Shouting Into The Void

Tom Hanks shouting at a Volleyball with a Bloody Handprint
Admit it, you can hear this image.

This is why we blog and vlog and instagram. This is why we crave likes and comments and retweets and shares and heart reacts.

  • If a person making a statement on something you’ve said, and you agree, the answer is “Right” or “Roger” or “Ack” or something similar.
  • If any statement you are asked is not a follow-on question, for clarity read it as “ACK”. Pretend the person you are speaking to has only had a volleyball to talk to before you got to them. They just want to share that they know about the thing you do as well as you do.
  • The opposite is true: if you are in general agreement with a person about one of their plans or projects, don’t pollute it with more info. A simple “Okay” or perhaps “Looks like you’ve got this, ask me if you need help” will do it. Let people make their own mistakes.
  • “I would” > “You Should”. One of these shares your own experiences and invites questions. The other talks down over a person and suggests you don’t trust them to do their job.
  • Short-circuit endless arguments with “let’s have a separate conversation about this”.
  • For any conversation with a goal, have an agenda.

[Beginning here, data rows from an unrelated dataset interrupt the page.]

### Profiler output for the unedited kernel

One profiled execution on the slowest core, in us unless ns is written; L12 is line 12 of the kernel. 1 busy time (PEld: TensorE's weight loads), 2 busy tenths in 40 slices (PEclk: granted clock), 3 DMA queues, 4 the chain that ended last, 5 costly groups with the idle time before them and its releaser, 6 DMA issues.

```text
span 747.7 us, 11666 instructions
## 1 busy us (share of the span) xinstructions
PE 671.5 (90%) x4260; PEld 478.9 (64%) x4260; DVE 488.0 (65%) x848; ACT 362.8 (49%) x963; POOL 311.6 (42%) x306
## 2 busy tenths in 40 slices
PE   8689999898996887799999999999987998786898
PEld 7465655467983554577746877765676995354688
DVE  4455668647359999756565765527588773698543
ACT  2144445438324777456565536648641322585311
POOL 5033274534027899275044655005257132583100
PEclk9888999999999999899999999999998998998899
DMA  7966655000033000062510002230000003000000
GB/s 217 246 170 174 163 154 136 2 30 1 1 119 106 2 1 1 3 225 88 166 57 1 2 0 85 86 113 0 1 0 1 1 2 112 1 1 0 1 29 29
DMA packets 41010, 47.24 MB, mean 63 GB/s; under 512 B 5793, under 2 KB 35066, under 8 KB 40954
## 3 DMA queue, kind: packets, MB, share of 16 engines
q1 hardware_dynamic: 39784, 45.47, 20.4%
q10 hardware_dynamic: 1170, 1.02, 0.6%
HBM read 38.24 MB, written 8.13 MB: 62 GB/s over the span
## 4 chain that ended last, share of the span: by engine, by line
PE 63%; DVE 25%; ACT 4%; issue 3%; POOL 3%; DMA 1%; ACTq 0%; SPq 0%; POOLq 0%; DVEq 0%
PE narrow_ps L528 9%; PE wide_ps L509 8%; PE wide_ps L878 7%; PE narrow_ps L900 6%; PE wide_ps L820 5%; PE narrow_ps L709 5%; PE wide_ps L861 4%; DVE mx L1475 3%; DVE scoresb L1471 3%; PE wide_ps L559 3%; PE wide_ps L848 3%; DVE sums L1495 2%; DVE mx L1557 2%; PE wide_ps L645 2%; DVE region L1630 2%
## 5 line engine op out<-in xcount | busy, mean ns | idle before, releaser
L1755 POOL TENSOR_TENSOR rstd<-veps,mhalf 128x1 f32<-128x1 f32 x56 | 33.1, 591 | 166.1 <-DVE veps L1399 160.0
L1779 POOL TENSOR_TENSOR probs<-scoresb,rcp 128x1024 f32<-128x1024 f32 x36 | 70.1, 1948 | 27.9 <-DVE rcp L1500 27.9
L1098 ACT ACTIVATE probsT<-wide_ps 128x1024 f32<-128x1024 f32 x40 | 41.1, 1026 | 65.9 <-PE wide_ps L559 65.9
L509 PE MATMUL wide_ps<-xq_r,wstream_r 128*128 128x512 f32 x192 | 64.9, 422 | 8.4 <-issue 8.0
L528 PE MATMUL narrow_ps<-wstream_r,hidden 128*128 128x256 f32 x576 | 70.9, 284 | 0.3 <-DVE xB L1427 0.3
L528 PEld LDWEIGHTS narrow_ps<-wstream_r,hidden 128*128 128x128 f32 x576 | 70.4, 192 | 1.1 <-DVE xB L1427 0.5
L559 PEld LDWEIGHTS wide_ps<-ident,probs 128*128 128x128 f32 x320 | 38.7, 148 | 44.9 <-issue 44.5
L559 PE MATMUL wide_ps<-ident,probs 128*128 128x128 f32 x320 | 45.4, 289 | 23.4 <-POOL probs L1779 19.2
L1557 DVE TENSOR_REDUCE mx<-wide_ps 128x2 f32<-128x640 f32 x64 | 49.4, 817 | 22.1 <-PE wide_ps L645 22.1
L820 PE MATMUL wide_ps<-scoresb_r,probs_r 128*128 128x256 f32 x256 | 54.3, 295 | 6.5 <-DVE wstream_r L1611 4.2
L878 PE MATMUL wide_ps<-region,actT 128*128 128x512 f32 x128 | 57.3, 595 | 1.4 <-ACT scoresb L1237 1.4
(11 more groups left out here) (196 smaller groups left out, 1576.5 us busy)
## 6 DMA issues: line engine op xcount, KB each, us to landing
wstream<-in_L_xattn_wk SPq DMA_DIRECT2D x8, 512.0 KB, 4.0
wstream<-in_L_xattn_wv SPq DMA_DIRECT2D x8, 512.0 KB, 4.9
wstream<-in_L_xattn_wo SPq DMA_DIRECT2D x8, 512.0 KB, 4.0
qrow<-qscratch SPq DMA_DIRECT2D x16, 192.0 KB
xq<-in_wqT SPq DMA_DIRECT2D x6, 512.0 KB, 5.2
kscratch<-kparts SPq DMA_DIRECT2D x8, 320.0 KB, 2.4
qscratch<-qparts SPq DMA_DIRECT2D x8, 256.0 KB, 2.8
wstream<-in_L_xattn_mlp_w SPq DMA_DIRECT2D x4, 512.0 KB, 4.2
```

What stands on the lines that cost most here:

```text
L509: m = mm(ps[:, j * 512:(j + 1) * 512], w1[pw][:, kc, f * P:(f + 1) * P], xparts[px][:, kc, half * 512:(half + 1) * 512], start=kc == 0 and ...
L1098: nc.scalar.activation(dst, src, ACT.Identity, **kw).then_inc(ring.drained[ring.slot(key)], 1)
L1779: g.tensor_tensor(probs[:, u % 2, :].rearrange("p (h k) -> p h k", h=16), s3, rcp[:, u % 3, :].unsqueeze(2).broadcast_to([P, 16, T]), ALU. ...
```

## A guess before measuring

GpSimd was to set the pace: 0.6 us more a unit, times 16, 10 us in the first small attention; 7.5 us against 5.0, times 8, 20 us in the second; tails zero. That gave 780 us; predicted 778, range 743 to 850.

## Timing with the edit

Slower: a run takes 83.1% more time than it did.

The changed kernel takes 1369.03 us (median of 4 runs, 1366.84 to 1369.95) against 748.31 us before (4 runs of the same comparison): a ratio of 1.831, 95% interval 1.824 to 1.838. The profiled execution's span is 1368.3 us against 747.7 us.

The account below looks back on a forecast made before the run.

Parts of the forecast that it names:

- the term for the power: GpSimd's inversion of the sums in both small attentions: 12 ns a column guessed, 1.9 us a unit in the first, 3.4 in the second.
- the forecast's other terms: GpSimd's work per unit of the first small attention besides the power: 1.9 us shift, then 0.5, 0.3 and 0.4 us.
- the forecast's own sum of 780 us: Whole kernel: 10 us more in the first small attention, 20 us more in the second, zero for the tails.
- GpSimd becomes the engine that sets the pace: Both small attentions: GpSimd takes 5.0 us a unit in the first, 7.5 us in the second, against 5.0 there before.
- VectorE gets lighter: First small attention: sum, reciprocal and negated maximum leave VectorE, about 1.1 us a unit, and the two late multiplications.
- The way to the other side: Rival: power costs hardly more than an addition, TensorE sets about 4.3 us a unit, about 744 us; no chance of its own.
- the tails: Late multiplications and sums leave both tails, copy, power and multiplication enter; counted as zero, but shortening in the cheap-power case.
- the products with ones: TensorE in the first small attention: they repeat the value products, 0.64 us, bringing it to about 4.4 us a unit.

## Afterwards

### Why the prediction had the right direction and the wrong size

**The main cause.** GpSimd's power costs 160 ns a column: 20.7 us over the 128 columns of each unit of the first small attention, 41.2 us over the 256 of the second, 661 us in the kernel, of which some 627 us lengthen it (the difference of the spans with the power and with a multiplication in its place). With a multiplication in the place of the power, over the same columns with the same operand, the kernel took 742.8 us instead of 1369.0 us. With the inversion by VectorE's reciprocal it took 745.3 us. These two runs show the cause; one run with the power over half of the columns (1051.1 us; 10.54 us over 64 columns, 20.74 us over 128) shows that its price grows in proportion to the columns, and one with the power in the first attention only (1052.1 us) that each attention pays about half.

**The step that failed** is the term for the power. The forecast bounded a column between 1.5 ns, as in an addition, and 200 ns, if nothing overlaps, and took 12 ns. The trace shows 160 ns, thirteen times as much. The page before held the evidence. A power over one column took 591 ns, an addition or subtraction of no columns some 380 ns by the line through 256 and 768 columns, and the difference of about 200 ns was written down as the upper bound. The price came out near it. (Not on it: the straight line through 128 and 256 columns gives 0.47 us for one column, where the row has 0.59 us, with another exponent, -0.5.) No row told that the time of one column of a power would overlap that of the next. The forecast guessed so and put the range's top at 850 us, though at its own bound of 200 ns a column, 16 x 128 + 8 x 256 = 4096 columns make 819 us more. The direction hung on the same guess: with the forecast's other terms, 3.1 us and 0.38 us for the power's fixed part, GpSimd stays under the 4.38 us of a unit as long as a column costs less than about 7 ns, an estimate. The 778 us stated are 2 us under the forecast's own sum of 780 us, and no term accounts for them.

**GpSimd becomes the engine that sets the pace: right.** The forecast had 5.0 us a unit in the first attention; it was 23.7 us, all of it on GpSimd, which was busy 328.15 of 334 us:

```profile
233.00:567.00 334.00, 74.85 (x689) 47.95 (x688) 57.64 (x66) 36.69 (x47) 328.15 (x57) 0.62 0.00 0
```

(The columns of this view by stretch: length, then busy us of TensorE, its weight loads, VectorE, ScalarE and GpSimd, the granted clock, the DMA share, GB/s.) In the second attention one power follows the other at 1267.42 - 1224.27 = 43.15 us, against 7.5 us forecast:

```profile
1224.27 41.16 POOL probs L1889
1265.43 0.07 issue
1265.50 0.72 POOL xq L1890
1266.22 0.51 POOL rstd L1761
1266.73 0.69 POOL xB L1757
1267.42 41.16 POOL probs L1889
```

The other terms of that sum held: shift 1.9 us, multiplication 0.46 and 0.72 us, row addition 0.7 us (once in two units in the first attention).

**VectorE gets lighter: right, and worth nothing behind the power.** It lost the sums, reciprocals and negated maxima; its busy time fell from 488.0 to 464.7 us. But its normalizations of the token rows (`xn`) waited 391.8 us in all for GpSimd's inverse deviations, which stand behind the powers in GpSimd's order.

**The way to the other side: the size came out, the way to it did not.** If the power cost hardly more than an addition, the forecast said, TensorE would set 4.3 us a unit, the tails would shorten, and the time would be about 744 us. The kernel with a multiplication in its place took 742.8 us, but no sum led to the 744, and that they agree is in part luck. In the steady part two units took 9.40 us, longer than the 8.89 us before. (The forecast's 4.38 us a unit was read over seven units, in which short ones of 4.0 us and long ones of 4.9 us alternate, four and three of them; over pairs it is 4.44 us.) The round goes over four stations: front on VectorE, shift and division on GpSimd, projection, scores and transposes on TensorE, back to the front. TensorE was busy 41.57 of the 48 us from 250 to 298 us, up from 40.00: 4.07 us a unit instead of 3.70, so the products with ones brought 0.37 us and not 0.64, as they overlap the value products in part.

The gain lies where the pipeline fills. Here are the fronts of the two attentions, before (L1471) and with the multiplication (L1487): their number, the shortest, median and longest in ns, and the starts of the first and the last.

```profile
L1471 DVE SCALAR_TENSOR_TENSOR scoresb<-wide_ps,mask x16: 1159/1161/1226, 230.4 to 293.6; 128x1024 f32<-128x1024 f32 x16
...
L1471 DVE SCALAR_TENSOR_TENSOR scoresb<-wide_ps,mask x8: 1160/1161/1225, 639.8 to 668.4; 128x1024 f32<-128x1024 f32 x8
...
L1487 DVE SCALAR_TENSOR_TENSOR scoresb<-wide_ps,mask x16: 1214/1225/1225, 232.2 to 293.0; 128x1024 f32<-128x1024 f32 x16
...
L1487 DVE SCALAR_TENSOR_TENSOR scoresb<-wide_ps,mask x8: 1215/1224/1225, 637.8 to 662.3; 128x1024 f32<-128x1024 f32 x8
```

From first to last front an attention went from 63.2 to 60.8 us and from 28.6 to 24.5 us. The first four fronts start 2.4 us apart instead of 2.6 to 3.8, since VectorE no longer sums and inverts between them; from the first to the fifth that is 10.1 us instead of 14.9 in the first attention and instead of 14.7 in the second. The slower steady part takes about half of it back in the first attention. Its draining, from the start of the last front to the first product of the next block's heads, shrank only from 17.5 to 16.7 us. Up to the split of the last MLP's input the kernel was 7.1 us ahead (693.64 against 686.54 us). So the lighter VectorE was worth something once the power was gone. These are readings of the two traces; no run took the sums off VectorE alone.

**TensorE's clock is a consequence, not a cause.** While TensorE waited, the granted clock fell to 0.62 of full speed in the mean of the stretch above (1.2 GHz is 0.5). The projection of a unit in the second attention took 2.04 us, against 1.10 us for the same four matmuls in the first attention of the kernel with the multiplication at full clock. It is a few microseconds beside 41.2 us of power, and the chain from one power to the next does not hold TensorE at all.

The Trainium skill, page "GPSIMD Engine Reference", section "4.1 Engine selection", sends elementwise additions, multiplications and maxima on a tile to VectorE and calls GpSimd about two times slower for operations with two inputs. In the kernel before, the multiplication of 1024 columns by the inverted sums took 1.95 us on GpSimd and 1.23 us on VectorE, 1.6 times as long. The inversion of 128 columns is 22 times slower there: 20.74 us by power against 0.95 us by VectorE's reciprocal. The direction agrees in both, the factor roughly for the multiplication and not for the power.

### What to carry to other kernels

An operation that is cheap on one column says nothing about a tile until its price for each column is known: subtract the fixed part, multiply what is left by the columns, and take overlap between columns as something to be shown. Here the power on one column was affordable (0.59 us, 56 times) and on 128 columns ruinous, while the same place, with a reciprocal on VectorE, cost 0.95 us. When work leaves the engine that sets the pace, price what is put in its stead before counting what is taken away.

Callout and response. Follow the structure of it. Let people know that if they have other things to get to, they’ll be gotten to. If people jump ahead, turn them back. Ask questions like “Okay, anything else on this thing specifically?” Even if you’re not the one running the meeting, you can help by only speaking on-topic, and waiting your turn.
  • Count to three before you hit enter in text-based mediums. Re-read the thing you’re about to send for typos, and for clarity. It’s not a race. (I almost wish this were a feature in certain messengers, “hold to send”.)
  • If someone is rapid-firing you, in text, on a zoom call, or even in a face to face, back them off. Feel free to say “I’ll wait for you to finish before I respond.”
  • Answer the question people asked. If it’s yes or no, keep it quick. If it’s more open ended, like “where are we at with this?” start with your summary. “We’re about N percent done. Do you want more details?”




Gushi/Dan Mahoney is a sysadmin/network operator in Northern Washington, working for a global non-profit, as well as individually.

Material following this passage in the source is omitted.